• [About this task] Using the entries below, copy out all lines where "return" is found.

--------------------------------------------------

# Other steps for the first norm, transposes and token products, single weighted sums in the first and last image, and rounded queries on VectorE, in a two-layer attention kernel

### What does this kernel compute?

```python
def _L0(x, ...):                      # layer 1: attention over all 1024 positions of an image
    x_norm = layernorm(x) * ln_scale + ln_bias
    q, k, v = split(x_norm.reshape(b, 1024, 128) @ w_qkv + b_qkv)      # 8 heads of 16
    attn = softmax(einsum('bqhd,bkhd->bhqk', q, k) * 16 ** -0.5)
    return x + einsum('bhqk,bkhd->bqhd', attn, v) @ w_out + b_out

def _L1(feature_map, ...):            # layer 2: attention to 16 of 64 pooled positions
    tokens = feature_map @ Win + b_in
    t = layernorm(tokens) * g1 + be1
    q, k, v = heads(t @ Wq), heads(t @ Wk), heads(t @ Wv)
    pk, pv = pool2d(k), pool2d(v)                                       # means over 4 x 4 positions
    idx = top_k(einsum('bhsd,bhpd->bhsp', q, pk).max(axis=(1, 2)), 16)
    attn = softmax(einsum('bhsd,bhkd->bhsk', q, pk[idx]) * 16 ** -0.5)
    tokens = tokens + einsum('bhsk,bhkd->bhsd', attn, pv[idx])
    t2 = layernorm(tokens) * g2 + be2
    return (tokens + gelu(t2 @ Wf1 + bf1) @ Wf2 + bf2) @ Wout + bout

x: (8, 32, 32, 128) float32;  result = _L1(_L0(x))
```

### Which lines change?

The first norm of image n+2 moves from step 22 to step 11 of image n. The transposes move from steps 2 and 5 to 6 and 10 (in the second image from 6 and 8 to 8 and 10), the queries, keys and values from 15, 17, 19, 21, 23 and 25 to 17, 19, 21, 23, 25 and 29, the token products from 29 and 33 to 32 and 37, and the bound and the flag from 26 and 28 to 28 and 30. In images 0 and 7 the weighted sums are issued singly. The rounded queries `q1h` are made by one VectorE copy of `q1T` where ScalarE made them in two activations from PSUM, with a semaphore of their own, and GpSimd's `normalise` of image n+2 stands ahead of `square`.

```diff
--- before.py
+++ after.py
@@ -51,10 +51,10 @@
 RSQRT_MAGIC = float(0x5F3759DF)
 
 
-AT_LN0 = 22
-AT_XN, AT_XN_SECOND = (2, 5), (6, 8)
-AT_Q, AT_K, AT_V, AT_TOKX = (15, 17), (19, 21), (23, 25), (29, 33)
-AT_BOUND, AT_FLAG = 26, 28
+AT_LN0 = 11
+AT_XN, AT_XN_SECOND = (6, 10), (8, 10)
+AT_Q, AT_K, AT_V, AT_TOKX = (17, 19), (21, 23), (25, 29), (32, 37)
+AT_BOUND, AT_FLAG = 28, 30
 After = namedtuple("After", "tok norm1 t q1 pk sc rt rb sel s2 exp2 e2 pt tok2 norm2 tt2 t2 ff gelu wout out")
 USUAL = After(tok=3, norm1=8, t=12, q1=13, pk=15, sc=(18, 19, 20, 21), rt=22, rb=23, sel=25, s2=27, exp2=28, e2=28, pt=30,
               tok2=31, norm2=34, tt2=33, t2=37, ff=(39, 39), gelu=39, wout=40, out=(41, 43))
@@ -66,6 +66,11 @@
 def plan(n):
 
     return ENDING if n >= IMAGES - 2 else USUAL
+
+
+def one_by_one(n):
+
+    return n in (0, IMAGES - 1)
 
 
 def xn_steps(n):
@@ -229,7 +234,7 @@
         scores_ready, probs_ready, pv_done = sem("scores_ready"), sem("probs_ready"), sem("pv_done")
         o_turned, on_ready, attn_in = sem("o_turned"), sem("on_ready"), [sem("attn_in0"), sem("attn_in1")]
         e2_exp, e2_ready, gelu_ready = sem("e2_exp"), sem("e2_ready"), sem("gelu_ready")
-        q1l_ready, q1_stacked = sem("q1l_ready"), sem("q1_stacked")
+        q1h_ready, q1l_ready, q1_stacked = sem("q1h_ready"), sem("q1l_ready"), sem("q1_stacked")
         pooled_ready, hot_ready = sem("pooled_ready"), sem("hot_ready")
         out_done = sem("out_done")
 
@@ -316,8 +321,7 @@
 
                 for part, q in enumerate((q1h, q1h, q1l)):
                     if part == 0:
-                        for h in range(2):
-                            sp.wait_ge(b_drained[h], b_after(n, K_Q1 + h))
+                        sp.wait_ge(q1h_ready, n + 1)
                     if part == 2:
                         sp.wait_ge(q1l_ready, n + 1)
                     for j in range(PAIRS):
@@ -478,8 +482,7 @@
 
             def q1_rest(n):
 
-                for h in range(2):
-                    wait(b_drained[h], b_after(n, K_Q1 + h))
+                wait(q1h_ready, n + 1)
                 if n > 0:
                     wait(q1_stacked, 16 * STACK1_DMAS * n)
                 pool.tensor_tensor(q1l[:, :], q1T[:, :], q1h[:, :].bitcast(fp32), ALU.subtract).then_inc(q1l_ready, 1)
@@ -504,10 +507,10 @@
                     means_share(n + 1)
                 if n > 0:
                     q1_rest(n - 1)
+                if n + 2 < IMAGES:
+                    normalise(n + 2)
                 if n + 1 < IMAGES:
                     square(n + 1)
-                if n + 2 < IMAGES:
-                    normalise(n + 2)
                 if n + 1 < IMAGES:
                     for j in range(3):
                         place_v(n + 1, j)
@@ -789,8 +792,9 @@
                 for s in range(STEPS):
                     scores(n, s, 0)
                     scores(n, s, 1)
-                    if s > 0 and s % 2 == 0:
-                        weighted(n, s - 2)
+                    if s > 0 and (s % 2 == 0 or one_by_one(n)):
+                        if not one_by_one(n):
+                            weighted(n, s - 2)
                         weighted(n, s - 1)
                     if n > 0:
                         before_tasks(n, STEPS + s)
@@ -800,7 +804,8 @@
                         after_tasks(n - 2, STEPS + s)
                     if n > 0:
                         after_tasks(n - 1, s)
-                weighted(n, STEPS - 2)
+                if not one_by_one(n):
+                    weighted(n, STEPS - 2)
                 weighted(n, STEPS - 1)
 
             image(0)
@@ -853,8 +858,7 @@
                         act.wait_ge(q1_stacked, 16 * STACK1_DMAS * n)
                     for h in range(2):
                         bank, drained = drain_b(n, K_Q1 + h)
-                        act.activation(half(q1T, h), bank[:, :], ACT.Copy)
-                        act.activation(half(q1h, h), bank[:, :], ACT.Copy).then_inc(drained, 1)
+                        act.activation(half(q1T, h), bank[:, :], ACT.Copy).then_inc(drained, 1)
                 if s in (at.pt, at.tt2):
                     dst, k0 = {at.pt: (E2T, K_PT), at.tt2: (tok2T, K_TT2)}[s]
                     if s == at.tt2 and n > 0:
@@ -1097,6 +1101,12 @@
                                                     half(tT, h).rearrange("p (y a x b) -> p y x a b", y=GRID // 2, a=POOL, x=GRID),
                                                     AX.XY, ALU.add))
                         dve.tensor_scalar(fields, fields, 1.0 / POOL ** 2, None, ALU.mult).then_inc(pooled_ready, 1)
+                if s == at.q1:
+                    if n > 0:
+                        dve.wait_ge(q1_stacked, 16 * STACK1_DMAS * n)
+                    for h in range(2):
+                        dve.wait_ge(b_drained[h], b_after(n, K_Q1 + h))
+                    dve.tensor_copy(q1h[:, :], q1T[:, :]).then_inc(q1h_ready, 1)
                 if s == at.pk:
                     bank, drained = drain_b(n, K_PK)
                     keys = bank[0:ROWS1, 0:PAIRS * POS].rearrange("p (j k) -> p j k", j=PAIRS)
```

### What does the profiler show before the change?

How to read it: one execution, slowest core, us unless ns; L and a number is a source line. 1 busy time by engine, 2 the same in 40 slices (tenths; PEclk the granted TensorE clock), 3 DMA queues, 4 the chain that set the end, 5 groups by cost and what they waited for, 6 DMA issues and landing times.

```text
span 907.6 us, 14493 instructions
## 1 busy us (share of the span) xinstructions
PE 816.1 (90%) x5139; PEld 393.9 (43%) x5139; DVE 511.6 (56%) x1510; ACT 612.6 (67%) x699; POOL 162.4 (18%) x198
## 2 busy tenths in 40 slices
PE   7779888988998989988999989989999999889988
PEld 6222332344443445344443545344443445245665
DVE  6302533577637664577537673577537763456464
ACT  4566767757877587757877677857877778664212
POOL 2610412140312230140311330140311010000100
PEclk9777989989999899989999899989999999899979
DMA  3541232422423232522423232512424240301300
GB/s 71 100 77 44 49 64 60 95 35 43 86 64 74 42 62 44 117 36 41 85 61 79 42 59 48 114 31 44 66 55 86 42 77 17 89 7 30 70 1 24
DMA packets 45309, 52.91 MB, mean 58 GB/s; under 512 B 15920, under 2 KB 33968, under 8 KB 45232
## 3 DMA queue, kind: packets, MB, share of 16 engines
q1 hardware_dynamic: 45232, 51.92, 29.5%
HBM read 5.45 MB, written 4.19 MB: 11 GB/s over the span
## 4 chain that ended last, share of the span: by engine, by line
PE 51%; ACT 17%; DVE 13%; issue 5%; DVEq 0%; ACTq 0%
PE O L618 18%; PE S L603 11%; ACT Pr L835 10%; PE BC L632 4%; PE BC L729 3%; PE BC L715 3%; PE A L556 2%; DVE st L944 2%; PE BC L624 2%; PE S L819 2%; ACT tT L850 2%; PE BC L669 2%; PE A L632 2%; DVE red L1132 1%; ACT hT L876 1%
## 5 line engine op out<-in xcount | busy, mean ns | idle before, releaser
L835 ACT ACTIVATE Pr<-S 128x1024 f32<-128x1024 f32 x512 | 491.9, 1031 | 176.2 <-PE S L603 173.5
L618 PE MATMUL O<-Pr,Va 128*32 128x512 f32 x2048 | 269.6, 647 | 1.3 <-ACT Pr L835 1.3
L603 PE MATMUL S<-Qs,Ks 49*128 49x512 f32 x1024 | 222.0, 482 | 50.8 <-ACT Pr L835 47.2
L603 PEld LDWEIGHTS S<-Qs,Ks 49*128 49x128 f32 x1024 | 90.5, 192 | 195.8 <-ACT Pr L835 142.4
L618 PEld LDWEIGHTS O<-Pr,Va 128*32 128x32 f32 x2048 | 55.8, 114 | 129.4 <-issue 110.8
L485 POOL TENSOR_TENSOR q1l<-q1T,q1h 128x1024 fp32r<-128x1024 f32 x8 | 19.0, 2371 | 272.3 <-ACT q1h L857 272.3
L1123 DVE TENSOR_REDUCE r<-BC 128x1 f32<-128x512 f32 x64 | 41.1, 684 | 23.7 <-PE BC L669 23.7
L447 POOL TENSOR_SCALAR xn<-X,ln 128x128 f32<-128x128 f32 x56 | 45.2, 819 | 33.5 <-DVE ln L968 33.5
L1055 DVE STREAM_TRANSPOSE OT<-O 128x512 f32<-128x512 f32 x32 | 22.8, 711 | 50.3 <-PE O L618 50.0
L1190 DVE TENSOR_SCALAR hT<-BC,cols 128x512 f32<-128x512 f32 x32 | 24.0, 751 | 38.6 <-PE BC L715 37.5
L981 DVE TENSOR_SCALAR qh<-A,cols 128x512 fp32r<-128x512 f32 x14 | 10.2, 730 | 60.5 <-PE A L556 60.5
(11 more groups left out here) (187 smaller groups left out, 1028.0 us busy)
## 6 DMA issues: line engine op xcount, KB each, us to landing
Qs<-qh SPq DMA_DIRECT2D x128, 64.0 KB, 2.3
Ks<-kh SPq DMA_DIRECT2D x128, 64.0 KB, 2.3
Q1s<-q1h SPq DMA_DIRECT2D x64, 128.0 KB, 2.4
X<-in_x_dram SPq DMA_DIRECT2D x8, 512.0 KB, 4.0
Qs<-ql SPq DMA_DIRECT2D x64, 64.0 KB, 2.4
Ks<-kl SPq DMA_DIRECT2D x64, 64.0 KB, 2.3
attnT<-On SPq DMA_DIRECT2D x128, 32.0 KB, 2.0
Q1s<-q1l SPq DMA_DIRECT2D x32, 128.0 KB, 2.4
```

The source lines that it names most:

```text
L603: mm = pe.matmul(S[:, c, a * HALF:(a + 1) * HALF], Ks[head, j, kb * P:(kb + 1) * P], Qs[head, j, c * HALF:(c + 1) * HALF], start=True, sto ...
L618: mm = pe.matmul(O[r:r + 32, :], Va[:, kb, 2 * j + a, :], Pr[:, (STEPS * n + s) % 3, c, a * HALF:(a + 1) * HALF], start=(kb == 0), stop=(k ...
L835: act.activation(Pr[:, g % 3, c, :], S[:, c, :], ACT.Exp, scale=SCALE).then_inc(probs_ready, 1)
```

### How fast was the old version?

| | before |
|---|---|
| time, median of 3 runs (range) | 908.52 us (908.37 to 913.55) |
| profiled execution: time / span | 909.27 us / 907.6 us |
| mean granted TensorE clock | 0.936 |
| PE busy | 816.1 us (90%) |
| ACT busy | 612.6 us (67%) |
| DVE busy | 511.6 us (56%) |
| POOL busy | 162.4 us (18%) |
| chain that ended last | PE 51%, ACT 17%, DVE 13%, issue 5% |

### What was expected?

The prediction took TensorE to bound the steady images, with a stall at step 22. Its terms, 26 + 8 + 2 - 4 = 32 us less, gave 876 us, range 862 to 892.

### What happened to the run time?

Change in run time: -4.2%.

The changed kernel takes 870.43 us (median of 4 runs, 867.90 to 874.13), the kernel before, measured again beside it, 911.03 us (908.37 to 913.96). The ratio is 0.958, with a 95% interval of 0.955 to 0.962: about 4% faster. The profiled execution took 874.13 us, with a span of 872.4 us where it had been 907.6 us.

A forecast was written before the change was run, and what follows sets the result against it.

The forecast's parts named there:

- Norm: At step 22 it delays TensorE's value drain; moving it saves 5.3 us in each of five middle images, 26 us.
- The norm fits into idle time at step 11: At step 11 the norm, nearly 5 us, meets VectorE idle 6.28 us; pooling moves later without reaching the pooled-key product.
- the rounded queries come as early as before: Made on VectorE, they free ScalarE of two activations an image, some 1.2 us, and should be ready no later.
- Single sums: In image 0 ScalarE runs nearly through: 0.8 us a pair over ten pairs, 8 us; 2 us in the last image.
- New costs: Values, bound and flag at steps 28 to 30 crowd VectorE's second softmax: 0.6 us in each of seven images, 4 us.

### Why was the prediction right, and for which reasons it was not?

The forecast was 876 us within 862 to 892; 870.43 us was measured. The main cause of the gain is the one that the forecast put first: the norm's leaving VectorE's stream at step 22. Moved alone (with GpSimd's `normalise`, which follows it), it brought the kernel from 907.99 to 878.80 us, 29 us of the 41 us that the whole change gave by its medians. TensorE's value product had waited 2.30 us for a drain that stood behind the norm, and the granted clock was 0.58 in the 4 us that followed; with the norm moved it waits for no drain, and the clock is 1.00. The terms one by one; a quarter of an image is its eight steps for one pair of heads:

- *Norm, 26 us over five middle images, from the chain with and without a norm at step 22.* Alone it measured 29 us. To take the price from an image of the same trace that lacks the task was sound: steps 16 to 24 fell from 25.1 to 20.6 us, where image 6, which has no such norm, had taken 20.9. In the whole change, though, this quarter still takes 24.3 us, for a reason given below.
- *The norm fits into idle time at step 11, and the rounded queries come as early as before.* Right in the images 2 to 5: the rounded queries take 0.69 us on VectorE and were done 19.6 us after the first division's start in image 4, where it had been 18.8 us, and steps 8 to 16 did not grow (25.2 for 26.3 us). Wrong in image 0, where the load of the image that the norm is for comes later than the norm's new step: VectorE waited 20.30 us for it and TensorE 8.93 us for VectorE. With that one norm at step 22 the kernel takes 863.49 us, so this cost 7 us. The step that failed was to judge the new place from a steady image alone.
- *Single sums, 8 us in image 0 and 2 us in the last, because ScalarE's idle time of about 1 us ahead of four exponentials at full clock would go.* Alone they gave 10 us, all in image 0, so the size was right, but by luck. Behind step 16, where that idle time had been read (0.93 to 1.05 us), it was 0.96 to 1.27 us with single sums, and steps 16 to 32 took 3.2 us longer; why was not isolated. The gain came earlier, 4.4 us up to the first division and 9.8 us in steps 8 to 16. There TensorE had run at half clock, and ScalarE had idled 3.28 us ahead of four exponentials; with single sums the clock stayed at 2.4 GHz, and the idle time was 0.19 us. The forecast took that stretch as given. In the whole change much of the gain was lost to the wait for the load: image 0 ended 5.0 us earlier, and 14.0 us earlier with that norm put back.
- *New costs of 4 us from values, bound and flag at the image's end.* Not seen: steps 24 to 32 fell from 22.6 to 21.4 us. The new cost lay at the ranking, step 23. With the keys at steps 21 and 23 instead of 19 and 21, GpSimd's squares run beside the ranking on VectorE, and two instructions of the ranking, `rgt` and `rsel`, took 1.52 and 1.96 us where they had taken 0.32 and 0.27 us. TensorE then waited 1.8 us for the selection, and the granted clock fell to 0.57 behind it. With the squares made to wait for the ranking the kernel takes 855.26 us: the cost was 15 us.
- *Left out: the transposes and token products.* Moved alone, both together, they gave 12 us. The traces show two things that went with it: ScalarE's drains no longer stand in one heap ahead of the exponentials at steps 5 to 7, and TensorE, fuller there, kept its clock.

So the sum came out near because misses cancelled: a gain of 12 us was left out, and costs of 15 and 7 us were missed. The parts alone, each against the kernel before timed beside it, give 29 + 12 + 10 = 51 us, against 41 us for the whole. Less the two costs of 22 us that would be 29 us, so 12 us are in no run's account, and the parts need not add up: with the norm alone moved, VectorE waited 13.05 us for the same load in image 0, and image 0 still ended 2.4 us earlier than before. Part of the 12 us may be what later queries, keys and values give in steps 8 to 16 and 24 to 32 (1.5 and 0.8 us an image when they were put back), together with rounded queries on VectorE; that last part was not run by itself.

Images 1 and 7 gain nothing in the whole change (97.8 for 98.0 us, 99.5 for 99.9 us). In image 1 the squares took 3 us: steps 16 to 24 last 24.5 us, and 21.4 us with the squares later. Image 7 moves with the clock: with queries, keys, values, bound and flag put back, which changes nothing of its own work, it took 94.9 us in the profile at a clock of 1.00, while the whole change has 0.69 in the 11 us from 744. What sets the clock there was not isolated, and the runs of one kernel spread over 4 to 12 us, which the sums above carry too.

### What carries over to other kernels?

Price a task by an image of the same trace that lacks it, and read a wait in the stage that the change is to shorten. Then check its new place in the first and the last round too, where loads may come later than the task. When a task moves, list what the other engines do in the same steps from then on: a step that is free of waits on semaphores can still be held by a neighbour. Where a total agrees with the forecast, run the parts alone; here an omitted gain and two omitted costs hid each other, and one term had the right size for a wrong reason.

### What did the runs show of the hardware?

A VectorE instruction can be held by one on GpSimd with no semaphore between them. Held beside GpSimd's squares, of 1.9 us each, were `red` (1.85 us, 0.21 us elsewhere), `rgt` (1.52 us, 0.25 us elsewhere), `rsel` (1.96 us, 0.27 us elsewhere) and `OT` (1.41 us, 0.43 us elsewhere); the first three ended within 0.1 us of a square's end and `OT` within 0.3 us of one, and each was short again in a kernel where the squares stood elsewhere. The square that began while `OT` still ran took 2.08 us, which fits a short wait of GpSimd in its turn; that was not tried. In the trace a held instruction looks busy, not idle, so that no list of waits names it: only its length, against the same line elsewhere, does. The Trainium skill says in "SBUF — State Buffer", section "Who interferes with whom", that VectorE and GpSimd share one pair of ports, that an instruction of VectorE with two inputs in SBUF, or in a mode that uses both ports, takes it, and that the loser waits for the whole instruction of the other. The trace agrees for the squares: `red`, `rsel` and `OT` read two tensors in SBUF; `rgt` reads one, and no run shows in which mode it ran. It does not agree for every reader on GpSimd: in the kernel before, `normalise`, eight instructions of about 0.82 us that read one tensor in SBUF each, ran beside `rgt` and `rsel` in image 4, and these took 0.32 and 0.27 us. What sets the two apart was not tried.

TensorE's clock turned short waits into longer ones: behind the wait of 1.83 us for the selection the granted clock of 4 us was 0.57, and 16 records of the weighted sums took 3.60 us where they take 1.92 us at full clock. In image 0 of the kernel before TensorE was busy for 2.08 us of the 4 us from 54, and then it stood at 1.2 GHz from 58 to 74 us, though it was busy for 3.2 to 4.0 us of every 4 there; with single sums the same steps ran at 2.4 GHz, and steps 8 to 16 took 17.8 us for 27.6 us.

--------------------------------------------------

• [Exercise answer]
    return x + einsum('bhqk,bkhd->bqhd', attn, v) @ w_out + b_out
    return (tokens + gelu(t2 @ Wf1 + bf1) @ Wf2 + bf2) @ Wout + bout
     return ENDING if n >= IMAGES - 2 else USUAL
+    return n in (0, IMAGES - 1)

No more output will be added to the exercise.